Below is an overview of practical, real-world applications that follow directly from the model’s findings, methods, and innovations. Each item is specific, actionable where possible, and linked to sectors, potential tools/workflows, and feasibility assumptions.

Immediate Applications

These applications can be piloted or deployed now with human oversight and appropriate integration.
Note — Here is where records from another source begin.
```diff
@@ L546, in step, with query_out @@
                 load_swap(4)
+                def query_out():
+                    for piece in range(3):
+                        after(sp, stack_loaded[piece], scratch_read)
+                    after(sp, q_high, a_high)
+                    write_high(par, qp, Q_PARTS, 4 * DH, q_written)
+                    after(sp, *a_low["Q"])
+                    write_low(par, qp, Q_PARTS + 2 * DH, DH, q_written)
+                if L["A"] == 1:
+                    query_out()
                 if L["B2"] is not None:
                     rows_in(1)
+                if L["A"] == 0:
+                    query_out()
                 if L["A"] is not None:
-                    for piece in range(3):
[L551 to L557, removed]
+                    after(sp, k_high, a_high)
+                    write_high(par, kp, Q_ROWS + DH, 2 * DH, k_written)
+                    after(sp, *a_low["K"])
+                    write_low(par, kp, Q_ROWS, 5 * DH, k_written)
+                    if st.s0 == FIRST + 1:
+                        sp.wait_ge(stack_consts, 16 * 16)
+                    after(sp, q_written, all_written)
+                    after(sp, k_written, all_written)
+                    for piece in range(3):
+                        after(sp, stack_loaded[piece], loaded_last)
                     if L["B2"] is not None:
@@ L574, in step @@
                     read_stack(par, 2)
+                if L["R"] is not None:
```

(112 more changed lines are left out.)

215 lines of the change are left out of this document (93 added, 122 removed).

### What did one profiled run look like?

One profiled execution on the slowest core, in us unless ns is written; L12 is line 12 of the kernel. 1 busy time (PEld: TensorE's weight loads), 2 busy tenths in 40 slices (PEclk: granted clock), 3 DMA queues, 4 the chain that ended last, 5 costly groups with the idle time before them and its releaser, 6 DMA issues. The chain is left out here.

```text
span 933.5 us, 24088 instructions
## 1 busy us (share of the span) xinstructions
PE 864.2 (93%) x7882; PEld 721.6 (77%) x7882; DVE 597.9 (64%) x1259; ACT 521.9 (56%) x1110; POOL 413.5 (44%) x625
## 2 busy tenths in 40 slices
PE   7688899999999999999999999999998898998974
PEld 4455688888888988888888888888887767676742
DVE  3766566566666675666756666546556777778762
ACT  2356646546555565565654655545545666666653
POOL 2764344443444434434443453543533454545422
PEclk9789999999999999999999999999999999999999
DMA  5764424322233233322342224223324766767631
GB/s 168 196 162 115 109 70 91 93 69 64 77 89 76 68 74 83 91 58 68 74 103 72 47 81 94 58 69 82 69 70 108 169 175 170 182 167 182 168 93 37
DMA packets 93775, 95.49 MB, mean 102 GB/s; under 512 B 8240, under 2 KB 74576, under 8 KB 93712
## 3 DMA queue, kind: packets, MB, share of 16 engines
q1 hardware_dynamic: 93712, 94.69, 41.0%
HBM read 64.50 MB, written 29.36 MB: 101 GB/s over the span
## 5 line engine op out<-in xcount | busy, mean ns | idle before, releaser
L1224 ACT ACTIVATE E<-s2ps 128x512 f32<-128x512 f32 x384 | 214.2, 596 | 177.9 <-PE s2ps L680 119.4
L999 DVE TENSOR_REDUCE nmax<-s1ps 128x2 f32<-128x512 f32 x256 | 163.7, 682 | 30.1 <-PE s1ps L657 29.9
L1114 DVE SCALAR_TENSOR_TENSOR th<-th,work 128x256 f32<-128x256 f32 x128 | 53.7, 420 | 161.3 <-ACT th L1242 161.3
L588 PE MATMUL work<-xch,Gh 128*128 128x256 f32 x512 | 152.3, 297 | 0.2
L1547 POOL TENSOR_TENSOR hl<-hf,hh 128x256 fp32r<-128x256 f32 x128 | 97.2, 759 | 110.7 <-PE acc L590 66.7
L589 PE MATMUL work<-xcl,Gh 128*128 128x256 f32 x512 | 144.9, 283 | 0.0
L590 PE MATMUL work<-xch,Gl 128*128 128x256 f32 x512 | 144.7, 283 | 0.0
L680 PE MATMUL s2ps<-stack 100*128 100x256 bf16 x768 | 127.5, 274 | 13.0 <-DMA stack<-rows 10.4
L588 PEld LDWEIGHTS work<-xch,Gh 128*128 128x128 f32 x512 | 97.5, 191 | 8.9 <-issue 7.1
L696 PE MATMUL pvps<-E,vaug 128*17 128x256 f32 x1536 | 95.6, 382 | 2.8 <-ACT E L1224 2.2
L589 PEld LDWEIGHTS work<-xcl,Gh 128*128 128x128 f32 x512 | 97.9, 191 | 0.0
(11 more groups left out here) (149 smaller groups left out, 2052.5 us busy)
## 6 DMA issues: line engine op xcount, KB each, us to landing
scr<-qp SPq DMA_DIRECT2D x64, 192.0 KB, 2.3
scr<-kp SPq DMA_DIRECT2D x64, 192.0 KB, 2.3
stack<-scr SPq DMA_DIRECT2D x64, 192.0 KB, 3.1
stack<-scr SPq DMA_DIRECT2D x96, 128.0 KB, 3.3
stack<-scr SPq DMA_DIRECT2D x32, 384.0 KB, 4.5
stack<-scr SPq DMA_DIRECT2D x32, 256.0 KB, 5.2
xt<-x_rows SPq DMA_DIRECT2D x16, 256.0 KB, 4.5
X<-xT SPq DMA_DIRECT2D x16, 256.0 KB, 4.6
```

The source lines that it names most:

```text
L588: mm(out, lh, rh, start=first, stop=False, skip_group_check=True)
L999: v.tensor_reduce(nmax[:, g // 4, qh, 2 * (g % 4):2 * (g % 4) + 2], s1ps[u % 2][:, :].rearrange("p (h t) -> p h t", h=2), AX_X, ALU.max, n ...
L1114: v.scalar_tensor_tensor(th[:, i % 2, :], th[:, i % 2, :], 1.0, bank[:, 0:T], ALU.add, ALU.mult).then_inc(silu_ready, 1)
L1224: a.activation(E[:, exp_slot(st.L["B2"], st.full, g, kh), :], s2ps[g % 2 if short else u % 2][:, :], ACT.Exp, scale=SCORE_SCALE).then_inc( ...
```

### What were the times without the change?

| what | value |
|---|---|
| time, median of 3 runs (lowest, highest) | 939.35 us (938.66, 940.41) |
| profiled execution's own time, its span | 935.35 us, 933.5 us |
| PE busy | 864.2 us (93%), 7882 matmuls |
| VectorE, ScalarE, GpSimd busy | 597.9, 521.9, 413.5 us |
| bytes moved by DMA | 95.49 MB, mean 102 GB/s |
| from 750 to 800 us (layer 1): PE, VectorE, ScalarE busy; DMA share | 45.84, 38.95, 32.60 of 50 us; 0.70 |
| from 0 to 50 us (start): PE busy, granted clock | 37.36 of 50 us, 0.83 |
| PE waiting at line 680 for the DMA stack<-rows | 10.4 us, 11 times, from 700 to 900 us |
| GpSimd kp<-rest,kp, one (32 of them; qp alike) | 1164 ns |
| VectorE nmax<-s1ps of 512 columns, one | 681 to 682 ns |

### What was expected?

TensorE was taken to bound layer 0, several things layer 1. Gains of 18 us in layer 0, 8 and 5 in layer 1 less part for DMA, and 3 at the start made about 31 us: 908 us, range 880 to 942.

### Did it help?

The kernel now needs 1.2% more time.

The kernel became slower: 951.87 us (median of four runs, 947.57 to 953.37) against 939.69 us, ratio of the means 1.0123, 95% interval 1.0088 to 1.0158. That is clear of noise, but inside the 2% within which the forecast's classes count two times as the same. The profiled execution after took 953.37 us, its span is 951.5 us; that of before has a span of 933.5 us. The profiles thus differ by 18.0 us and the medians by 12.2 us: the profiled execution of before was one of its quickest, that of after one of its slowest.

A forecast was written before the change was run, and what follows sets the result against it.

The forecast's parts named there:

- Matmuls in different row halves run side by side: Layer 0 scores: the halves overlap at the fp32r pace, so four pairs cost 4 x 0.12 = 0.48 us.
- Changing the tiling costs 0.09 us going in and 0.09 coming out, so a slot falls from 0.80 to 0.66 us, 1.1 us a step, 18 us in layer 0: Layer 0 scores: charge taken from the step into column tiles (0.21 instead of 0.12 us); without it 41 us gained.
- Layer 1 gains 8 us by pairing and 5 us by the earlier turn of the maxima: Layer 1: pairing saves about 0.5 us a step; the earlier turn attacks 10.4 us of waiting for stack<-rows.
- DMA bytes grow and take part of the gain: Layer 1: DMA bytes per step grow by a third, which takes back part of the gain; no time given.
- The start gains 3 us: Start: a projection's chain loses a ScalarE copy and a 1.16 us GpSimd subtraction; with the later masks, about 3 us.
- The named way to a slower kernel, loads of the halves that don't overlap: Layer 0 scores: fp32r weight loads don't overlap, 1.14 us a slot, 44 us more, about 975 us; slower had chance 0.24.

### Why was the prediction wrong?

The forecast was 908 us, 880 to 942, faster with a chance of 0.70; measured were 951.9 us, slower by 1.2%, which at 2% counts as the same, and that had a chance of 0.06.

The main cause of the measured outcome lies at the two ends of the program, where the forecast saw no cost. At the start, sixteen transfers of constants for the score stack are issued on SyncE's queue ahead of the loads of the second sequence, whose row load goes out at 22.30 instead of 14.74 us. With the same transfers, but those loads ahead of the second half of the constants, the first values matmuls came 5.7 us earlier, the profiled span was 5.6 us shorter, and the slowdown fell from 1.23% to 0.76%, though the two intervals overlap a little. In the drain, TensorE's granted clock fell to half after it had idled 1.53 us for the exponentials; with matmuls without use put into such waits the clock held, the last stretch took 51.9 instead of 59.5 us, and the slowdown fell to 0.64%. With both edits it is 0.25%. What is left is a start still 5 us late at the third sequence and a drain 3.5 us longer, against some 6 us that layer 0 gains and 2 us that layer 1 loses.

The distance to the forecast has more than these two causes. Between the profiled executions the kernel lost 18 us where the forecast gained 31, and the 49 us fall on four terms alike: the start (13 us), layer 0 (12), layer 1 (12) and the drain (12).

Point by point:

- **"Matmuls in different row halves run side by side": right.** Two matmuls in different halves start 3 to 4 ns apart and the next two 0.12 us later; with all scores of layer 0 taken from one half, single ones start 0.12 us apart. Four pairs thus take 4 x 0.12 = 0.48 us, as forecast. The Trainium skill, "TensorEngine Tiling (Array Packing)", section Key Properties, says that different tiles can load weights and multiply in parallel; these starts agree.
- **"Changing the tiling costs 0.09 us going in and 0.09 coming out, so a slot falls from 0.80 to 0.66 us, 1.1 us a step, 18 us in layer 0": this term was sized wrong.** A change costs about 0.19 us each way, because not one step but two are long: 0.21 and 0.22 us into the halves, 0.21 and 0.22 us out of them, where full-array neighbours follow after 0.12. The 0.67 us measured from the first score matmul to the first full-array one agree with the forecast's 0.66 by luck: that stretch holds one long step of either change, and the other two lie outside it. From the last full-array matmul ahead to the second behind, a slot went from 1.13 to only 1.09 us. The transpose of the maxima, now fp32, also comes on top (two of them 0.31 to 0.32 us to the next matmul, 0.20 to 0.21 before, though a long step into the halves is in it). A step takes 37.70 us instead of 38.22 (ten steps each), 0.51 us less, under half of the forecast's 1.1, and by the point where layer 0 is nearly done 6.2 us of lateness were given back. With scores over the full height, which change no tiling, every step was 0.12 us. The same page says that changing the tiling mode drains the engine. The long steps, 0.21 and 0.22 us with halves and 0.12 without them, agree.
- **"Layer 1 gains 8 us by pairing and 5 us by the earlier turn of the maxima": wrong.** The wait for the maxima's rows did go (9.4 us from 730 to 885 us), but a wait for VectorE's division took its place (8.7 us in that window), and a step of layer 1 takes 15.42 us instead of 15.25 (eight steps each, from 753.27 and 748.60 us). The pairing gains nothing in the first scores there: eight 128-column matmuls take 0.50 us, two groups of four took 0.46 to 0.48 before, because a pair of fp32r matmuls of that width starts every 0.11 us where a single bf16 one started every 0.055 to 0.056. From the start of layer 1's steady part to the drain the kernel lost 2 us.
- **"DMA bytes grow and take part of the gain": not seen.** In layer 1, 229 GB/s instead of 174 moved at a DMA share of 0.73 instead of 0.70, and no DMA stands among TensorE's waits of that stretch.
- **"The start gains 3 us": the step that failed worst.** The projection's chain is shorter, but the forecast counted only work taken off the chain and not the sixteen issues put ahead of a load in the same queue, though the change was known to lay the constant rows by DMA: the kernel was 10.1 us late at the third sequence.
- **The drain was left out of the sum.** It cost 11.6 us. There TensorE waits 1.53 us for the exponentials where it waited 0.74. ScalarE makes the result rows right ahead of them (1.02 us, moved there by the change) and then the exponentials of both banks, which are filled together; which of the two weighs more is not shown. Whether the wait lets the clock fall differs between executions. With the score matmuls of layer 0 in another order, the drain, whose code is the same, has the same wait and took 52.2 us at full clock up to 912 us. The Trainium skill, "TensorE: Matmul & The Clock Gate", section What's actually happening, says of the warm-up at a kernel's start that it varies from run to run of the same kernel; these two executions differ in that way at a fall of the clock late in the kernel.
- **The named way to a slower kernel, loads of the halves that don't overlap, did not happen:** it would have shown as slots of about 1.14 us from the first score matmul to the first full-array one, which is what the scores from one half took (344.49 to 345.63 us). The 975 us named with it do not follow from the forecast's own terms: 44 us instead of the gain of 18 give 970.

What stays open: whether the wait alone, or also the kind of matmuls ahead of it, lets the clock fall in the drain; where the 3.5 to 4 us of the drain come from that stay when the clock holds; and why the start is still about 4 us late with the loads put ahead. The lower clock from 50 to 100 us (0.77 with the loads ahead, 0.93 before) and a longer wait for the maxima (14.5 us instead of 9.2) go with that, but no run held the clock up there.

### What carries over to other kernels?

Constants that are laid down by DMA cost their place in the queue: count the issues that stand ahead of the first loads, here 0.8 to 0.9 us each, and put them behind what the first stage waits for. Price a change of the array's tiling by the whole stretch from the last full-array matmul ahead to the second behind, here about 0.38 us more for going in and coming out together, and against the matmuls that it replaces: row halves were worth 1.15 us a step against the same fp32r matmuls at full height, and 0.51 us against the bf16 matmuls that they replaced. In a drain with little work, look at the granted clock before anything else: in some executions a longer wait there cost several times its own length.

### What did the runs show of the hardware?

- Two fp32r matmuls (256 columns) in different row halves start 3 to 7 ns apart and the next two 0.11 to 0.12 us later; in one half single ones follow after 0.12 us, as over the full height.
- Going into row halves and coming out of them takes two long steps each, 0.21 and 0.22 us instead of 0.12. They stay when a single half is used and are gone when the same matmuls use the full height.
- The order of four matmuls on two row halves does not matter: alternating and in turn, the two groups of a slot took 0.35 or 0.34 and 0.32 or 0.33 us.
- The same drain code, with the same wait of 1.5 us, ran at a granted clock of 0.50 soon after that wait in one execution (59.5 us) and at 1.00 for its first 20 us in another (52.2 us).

  • Fleet incident triage and explainability for autonomous driving
    • Sector: automotive, logistics, insurance
    • Tools/Products/Workflows: “AD Scene QA API” to ingest dashcam/multi-camera video; automatic identification of hazardous objects/events; chain-of-thought (CoT) reasoning reports that justify maneuvers and rule adherence; event timelines for near-miss analysis
    • Assumptions/Dependencies: high-quality synchronized camera feeds; integration into post-drive analytics; human review for policy/legal use; model is not a driving controller
  • Driver training companion and safety coaching
    • Sector: education, transportation, consumer apps
    • Tools/Products/Workflows: mobile app that analyzes recorded trips and surfaces mistakes (e.g., missed pedestrian, unsafe gap) with CoT explanations; scenario playlists from benchmarks for practice
    • Assumptions/Dependencies: privacy safeguards; device or cloud compute; regional traffic rule knowledge adaptation
  • Autonomous driving dataset auto-labeling and QA augmentation
    • Sector: software/AI, data operations
    • Tools/Products/Workflows: “Autonomous Driving Auto-Labeler” that pre-annotates regional objects, intent labels, and reasoning justifications; triages corner cases; template-based validation via RL rewards (IoU, format compliance)
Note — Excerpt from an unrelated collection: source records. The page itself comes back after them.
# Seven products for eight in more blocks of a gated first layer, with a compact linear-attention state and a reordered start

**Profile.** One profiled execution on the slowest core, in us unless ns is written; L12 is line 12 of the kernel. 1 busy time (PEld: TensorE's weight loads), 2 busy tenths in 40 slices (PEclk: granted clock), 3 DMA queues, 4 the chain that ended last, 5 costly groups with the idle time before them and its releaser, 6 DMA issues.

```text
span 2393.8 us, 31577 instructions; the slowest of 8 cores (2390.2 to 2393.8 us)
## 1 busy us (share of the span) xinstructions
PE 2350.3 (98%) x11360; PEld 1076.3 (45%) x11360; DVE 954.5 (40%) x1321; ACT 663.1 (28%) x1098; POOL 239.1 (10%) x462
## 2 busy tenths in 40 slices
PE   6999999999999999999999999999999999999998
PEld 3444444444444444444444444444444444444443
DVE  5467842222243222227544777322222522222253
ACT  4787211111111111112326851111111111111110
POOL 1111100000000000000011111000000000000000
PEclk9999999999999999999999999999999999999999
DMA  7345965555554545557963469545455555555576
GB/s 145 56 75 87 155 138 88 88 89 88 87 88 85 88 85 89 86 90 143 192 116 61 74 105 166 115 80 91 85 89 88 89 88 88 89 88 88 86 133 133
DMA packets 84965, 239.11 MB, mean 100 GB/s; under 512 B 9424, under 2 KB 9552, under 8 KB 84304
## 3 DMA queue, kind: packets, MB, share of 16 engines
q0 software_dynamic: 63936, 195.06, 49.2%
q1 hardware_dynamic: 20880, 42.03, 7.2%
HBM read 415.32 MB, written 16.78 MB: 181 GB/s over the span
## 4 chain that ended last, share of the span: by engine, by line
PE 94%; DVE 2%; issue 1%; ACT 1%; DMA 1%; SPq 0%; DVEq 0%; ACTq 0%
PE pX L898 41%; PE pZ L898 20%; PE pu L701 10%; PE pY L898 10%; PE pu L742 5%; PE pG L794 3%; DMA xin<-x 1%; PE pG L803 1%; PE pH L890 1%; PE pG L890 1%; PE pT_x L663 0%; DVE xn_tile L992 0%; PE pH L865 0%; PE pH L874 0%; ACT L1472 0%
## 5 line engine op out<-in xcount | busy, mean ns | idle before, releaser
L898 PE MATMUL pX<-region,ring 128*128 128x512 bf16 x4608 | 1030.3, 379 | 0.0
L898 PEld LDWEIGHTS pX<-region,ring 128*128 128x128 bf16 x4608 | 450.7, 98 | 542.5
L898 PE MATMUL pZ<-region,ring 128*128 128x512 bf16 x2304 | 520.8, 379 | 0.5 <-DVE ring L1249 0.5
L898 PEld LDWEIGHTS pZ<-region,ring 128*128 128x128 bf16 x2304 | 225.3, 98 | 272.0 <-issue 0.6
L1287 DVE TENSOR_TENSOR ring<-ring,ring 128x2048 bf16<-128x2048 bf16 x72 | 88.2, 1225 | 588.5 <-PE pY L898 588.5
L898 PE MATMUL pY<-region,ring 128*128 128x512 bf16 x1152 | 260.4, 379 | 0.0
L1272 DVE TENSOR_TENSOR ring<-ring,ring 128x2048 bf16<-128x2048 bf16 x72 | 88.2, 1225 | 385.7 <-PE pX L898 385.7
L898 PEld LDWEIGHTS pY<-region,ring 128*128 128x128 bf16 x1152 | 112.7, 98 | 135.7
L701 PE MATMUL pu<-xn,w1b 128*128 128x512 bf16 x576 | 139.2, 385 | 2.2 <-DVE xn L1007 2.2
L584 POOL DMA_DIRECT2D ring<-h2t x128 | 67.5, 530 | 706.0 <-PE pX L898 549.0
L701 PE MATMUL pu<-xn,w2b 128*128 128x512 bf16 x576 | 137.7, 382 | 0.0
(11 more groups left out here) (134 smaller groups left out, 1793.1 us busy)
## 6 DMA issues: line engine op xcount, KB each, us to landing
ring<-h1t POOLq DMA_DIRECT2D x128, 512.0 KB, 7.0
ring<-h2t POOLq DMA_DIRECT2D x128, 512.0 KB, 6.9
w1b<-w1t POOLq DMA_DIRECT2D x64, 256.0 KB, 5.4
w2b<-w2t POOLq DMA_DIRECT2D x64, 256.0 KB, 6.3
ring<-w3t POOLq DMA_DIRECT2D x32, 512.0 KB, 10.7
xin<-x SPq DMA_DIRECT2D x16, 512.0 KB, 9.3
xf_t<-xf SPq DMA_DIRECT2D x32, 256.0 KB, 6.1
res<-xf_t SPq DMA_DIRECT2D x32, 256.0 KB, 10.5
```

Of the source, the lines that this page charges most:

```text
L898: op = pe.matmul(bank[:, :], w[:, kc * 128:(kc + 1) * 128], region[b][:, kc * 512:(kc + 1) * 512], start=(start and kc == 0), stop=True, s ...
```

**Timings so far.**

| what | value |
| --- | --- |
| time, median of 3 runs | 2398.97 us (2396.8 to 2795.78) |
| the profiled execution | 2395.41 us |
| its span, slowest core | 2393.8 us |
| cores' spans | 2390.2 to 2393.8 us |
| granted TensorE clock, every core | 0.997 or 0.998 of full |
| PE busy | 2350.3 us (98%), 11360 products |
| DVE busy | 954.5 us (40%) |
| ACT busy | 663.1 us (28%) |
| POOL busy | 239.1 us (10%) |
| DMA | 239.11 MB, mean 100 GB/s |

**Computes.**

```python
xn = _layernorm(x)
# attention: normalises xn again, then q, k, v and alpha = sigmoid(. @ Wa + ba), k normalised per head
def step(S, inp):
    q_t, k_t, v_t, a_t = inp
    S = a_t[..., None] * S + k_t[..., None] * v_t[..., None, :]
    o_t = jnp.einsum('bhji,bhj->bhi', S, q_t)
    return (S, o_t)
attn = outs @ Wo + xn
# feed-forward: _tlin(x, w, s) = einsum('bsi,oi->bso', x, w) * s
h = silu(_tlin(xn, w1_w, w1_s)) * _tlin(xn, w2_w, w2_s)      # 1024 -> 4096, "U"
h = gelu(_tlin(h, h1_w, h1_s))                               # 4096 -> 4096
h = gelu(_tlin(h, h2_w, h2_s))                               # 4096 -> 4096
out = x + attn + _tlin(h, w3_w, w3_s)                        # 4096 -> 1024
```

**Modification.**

    • Assumptions/Dependencies: annotation guidelines; calibration metadata; human-in-the-loop verification
  • In-vehicle vision-language co-pilot (advisory, non-control)
    • Sector: automotive, consumer electronics
    • Tools/Products/Workflows: real-time hazard callouts, signal/road-marking interpretation, rule reminders with concise rationales; safe/unsafe meta-action advisories (e.g., “wait before changing lanes”)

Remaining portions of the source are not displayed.